There’s still nothing quite like the right’s Obama-phobia. So while a surprising number of Republicans may be sitting on their hands now, here’s guessing they won’t be in November.
Rick Santorum’s odd “badge of honor”
Don’t look now, but he could have a very big night tonight – and the Romney campaign is spooked
Rick Santorum (Credit: AP/Ed Andrieski)
February is supposed to be Mitt Romney’s month, but there’s a real chance that tonight will belong to Rick Santorum. Three states are holding nominating contests, and Santorum is well-positioned to win two of them — with an outside chance of posting a clean sweep.
Polling from PPP released late last night gives the former Pennsylvania senator a 45 to 32 percent lead over Romney in Missouri, which is conducting a non-binding primary. Newt Gingrich failed to qualify for the ballot in the state, and Ron Paul is running a distant third with 19 percent.
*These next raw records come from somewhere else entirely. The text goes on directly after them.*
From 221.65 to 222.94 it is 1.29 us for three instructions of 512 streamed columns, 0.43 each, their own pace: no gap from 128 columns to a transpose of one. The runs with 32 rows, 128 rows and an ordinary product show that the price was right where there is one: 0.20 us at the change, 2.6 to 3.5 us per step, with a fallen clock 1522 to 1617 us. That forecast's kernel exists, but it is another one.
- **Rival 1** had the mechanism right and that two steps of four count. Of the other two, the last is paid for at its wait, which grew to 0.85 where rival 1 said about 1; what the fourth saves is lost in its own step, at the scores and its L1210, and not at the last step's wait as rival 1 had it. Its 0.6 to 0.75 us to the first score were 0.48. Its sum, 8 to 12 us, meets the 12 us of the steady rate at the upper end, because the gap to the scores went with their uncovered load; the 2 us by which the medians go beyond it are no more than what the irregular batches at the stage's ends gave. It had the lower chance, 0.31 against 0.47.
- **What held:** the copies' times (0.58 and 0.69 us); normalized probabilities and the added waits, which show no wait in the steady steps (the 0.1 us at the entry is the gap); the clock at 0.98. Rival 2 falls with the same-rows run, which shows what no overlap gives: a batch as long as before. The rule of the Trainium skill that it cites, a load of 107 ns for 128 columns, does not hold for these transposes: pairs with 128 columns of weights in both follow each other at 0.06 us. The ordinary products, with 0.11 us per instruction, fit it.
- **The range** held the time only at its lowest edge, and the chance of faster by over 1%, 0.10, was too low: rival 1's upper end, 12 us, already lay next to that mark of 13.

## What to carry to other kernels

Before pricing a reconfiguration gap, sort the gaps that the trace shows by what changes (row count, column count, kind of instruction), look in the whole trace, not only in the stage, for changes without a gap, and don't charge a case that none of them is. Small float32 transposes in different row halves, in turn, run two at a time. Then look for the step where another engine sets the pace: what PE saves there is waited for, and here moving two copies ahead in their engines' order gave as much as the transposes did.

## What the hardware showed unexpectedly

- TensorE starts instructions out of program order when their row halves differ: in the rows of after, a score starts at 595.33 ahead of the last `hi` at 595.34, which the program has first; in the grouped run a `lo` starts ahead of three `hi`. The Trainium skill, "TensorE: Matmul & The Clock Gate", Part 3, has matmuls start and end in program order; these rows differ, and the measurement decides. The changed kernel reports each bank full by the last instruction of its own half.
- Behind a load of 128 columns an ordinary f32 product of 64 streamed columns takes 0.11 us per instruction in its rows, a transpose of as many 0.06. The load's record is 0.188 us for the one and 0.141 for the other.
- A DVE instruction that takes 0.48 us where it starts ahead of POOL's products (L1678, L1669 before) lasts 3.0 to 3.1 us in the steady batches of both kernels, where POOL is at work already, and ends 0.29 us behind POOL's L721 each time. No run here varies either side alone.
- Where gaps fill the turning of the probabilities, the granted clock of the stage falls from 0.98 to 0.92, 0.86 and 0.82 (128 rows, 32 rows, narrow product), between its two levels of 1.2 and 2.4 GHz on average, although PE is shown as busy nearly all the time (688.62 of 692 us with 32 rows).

Santorum is also ahead in the caucus state of Minnesota, where PPP shows him 9 points up on Romney, 33 to 24 percent, and just 10 points (37 -27 percent) behind the former Massachusetts governor in Colorado. Gingrich is running in third in both of those states.
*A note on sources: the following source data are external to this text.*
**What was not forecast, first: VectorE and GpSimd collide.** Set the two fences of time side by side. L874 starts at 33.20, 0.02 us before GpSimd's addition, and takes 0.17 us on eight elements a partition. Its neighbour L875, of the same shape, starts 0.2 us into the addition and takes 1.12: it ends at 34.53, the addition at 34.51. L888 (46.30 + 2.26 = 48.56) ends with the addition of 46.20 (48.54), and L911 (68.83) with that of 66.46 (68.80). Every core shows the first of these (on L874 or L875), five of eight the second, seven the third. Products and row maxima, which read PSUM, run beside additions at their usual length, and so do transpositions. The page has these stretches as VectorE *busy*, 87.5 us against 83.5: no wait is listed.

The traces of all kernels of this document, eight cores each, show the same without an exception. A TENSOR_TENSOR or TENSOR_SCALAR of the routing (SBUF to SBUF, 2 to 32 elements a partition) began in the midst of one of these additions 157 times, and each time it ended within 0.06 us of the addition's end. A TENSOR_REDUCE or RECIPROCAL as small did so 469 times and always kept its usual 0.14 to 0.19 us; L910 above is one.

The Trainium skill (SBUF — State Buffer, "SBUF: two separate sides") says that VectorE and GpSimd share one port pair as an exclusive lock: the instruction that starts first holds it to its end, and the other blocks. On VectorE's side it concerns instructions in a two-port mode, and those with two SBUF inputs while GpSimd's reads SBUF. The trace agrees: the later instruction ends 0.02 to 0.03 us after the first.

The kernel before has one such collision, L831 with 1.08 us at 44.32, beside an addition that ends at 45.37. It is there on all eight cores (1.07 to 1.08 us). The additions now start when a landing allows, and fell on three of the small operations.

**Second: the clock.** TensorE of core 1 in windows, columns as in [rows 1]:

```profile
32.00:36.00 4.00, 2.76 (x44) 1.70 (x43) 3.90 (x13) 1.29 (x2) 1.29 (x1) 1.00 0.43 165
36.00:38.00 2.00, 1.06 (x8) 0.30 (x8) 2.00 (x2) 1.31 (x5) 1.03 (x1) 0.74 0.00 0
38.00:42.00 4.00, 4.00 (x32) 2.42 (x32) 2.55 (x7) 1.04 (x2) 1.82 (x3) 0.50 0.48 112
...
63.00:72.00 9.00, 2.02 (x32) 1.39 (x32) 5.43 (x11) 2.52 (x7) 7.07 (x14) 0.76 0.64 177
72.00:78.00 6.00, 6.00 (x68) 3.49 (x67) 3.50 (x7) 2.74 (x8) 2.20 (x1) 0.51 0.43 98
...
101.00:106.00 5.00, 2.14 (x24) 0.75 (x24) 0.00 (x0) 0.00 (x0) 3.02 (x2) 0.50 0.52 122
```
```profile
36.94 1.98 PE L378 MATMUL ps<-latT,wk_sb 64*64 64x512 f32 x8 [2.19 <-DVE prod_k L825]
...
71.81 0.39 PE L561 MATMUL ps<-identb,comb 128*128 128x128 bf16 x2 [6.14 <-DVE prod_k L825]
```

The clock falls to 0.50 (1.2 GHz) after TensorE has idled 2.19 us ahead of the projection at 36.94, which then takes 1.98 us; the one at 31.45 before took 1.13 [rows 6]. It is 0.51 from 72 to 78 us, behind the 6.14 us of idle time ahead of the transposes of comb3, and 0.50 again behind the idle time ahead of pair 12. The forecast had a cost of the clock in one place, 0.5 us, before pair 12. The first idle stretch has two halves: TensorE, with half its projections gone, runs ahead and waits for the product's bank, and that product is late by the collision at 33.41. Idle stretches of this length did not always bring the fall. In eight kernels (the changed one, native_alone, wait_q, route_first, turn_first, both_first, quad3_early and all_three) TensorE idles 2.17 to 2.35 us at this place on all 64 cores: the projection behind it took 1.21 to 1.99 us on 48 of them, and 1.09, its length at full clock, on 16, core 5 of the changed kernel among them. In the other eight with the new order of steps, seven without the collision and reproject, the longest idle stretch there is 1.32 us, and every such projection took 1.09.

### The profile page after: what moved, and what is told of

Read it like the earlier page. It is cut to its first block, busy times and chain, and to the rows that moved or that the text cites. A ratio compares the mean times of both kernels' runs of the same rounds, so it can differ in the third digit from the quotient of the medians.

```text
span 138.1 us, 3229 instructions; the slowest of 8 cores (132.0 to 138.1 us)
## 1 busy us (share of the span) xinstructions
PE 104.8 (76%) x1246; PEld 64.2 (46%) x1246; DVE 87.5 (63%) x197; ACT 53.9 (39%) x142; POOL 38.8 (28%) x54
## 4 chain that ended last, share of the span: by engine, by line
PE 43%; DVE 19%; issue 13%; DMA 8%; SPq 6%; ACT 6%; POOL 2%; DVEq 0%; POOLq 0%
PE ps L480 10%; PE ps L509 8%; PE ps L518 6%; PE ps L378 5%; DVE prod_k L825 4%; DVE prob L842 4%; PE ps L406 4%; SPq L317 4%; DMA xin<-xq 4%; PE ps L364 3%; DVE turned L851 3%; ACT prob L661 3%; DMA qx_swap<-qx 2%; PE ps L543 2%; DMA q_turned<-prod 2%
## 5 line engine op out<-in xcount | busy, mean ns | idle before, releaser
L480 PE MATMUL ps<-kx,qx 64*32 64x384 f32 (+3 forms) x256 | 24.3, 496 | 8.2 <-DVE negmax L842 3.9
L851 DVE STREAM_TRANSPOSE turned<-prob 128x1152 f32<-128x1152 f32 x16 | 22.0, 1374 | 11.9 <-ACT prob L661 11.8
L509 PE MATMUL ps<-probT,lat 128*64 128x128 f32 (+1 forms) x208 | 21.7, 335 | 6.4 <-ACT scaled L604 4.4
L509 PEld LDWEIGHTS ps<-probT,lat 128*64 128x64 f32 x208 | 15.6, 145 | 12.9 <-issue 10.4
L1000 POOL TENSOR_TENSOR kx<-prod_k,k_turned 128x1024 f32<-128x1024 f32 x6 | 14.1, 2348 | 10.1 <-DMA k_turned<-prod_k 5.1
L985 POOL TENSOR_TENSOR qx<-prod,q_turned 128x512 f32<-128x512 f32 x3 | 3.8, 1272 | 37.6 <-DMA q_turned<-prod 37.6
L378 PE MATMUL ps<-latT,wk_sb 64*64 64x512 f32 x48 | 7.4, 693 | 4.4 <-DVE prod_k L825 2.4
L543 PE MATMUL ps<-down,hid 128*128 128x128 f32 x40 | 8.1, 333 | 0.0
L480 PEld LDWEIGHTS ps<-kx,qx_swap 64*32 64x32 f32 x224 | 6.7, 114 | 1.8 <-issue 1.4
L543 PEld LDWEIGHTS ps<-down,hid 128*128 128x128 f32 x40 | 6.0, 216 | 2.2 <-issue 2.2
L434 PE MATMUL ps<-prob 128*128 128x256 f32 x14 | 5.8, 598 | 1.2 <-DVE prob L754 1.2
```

Perhaps the most significant finding is that Santorum, who has mostly stayed in the background as Romney and Gingrich have traded vicious insults, enjoys favorable ratings of over 70 percent among Republicans in all three states — significantly higher than the scores for Romney and Gingrich. And Minnesota and Colorado are both particularly conducive to his emphasis on social and cultural issues, with activist-oriented caucus electorates in which the sorts of Christian conservatives who propelled him to his Iowa victory holding disproportionate sway.
It’s true that no convention delegates will be directly awarded through today’s contests, but there’s a clear opportunity for Santorum here. Look at it this way: In late December and early January, Gingrich’s numbers crashed and Santorum surged to his unlikely Iowa win*, setting up what briefly seemed like a two-man race between Romney and Santorum. But Santorum lost his momentum in New Hampshire, allowing Gingrich to get back in the game in South Carolina, where he was boosted by some serious super PAC assistance and the lack of attacks from Romney and the GOP establishment. But just about nothing has gone right since then for Gingrich, who seems decreasingly relevant by the day.
So the timing of today’s contests is fortuitous for Santorum. If he can post a series of breakthrough showings, it could help him supplant Gingrich as Romney’s chief rival. There’s still a theoretical opening for a conservative alternative to Romney to do some real damage in early March. With some wins today, it could be Santorum — and not Gingrich — who gets to play that role.
The Romney campaign clearly recognizes this potential. As soon as the South Carolina primary was over, they launched a relentless assault on Gingrich, determined to bury him once and for all, while leaving Santorum alone. But yesterday, they started attacking Santorum too, leading one of Santorum’s strategists to declare, “It’s a badge of honor that Romney has decided to try to destroy us.” He’s right, of course. It’s a sign of progress for Santorum that he’s again relevant enough to force the front-runner to issue nasty press releases. But if Santorum wins big tonight, the abuse will get a lot worse. Which means he should probably enjoy those 70 percent favorable ratings while they last.